HIV is difficult to completely eradicate because it buries itself within the genetic material of certain cells, meaning that people with HIV have to take medication indefinitely to keep the virus at bay. For years, researchers have known that a certain class of drugs called "histone deacetylase" (HDAC) inhibitors" can unlock the so-called viral reservoir, prompting the hidden HIV virus to expose itself. Exposing the viral reservoir is considered the first step in current cure research strategies; the second step is to eradicate the exposed virus from the body.
Although David Margolis, M.D., director of the HIV Cure Center at the University of North Carolina and co-author of a recent paper in the Journal of Clinical Investigation, doesn't like to use the phrase 'kick and kill' ("it makes it sound too dangerous," he told TheBodyPRO.com), it's a common way people describe this approach to cure.
In the recently published paper, Margolis and his colleagues tested several different dosing strategies of an HDAC inhibitor called vorinostat on 16 volunteers and identified an ideal dosing strategy: one that seemed to have the most dramatic impact on the viral reservoir and the most tolerable side-effect profile for patients.
Vorinostat was initially registered as an oncology drug by the pharmaceutical company Merck, but it proved interesting to HIV cure researchers because of its apparent effect on the viral reservoir.
"Prior research [of vorinostat] was generally measuring at a single time point," Margolis told TheBodyPRO.com. "We really didn't know for sure how much of the drug should be given, how often and how long it would work."
Although only three out of the initial 16 patients completed the trial, the researchers felt they collected enough information to offer an informed suggestion on an ideal dosing regimen given the current evidence on vorinostat.
"We thought it was better to share that now rather than wait three to four years," said Margolis. "This is the first study to carefully measure that effect over time," he said, noting: "We don't have perfect information, but at least we're showing the beginning of a roadmap."
Based on the efficacy and toxicity profile of vorinostat, Margolis and his colleagues suggest a regimen of 400 mg every three days, and patients should not be treated for more than a month at a time because of toxicity. Drugs like vorinostat wear off over time, but dosing continuously is too hard on patients, he said.
In the future, as researchers continue to investigate a cure, they will continue to optimize the dosing schedule of vorinostat and other drugs like it. It's important to note, however, that this recent study of vorinostat only contributes to the first half of the "kick and kill" cure efforts.
"The virus was kicked," Margolis said. "There was some real exposure of the latent reservoir, but at the level we could measure, we didn't see any clearance of the infection with just the kick."
To fully eradicate HIV from the body, researchers must administer a drug, such as vorinostat, that can expose the virus and then administer another drug that can stimulate the immune system to "kill" the exposed virus.
"We already have kill strategies, or immunotherapy strategies, lined up," said Margolis, who, alongside his colleagues at the HIV Cure Research Center, has initiated studies with dendritic cell vaccines and ex-vivo T cells: Two immunotherapies seen as promising options for the final eradication of HIV.
It's important for people to remember that scientists are inching closer to a cure, although "it's one step at a time, and it's a slow process," he said.

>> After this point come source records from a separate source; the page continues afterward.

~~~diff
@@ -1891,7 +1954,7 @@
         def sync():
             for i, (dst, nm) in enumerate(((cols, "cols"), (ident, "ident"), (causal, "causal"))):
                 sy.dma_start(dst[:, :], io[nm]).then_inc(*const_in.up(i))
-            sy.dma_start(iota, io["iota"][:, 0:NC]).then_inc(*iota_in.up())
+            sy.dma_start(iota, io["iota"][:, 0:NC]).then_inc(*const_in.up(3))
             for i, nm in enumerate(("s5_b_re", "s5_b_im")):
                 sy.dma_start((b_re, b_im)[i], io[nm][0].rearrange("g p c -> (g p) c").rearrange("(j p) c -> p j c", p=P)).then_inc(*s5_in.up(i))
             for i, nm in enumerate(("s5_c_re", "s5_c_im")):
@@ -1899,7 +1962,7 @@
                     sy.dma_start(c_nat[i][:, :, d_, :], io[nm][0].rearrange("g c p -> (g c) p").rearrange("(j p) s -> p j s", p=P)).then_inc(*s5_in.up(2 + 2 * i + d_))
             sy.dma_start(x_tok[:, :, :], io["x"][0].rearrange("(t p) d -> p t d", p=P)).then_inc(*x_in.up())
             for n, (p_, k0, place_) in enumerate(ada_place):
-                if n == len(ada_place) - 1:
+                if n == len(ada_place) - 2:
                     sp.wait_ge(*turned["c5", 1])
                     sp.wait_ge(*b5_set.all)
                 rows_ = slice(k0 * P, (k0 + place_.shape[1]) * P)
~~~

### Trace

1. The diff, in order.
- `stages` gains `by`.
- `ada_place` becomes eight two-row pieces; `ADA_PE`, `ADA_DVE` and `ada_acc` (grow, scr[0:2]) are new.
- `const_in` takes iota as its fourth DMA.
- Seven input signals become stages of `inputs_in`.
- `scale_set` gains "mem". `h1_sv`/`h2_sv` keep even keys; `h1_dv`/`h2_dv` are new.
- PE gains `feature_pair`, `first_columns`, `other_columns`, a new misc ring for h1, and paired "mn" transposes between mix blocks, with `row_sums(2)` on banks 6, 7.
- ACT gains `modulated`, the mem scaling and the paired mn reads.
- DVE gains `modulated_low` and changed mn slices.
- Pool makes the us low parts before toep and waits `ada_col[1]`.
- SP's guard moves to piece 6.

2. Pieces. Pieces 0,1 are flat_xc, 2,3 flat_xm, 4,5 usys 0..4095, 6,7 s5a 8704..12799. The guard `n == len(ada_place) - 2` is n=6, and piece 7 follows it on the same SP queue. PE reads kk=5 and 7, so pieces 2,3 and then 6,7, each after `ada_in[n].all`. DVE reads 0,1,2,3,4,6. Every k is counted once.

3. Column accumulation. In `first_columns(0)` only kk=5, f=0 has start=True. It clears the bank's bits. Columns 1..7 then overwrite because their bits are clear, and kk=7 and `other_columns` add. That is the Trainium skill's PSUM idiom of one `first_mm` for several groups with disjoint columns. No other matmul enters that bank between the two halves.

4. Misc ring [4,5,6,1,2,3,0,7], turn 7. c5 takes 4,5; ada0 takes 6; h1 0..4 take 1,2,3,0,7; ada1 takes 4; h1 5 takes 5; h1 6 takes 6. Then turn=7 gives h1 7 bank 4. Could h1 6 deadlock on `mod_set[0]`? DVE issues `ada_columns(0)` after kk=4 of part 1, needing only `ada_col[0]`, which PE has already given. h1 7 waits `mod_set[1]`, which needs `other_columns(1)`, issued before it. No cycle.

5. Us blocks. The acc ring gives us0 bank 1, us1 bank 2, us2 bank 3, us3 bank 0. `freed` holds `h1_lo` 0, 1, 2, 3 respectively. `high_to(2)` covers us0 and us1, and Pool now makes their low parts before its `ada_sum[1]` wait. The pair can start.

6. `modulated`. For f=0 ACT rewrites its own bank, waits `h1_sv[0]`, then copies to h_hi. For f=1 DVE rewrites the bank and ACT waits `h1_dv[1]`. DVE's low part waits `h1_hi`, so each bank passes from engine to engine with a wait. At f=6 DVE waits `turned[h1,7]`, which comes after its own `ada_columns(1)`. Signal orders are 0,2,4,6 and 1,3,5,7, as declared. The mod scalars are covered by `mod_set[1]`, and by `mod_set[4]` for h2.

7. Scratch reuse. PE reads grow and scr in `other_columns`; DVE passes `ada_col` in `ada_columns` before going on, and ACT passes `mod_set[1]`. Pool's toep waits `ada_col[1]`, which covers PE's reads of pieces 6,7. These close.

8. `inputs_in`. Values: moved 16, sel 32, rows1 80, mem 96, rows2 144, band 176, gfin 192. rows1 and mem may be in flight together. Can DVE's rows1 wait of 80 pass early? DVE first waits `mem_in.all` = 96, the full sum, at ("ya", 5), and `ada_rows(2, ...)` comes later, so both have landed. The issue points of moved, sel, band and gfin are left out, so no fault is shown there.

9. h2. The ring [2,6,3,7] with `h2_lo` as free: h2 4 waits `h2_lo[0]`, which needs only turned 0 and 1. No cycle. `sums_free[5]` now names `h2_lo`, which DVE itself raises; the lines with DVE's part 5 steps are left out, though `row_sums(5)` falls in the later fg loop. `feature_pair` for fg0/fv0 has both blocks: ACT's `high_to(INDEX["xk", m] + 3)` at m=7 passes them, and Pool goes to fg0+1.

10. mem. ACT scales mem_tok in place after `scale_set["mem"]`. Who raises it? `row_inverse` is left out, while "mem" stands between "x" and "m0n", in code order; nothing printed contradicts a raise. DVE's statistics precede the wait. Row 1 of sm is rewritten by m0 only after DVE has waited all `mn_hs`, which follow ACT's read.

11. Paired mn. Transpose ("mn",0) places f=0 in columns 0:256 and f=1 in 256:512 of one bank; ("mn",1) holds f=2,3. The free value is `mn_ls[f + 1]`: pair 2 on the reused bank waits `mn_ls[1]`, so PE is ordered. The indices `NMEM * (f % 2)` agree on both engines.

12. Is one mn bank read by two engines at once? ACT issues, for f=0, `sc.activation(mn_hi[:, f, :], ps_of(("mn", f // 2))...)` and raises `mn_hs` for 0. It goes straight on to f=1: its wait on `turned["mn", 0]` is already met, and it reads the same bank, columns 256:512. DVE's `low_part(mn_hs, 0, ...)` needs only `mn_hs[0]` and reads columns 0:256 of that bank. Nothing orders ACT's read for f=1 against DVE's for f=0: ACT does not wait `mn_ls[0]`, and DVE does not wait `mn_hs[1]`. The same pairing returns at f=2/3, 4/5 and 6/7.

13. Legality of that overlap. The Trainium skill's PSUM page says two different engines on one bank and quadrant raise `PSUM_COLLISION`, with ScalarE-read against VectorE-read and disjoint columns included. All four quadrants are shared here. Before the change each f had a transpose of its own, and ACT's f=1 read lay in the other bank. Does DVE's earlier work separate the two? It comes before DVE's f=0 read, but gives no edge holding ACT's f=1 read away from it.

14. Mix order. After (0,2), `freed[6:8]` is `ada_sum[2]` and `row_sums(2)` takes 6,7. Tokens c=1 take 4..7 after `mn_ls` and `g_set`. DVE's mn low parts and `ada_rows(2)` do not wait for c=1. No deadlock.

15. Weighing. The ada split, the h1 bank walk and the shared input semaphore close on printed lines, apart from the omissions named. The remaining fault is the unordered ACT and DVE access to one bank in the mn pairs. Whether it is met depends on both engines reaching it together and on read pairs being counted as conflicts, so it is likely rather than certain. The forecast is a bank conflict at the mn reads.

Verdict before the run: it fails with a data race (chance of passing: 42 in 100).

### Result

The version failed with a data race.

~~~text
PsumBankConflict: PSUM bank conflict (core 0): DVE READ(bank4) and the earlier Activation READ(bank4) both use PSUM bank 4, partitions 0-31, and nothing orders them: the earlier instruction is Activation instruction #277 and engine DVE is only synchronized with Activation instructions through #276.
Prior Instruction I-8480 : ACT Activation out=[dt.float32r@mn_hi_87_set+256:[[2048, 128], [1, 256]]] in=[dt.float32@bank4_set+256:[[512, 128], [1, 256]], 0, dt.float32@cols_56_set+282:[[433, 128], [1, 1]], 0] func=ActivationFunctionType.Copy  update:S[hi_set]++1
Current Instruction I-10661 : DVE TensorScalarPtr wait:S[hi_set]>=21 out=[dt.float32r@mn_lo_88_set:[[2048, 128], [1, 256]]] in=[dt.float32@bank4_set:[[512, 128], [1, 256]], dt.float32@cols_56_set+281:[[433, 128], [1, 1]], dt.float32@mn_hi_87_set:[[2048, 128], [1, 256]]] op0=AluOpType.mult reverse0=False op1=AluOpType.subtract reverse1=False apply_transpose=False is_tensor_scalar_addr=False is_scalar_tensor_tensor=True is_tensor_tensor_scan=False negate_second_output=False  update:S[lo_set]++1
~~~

Overall, he said, progress toward a cure would not happen without the dedicated volunteers who choose to contribute to science.
"In the short term, there's no benefit for them, but without their contribution, we won't go anywhere," he said.
The reason this study is so important is because, when it comes to cure research, even something as simple as a dosing regimen must be clearly documented, measured and quantified.
"We can't make assumptions about anything. We have to actually measure and know what we're doing," Margolis said.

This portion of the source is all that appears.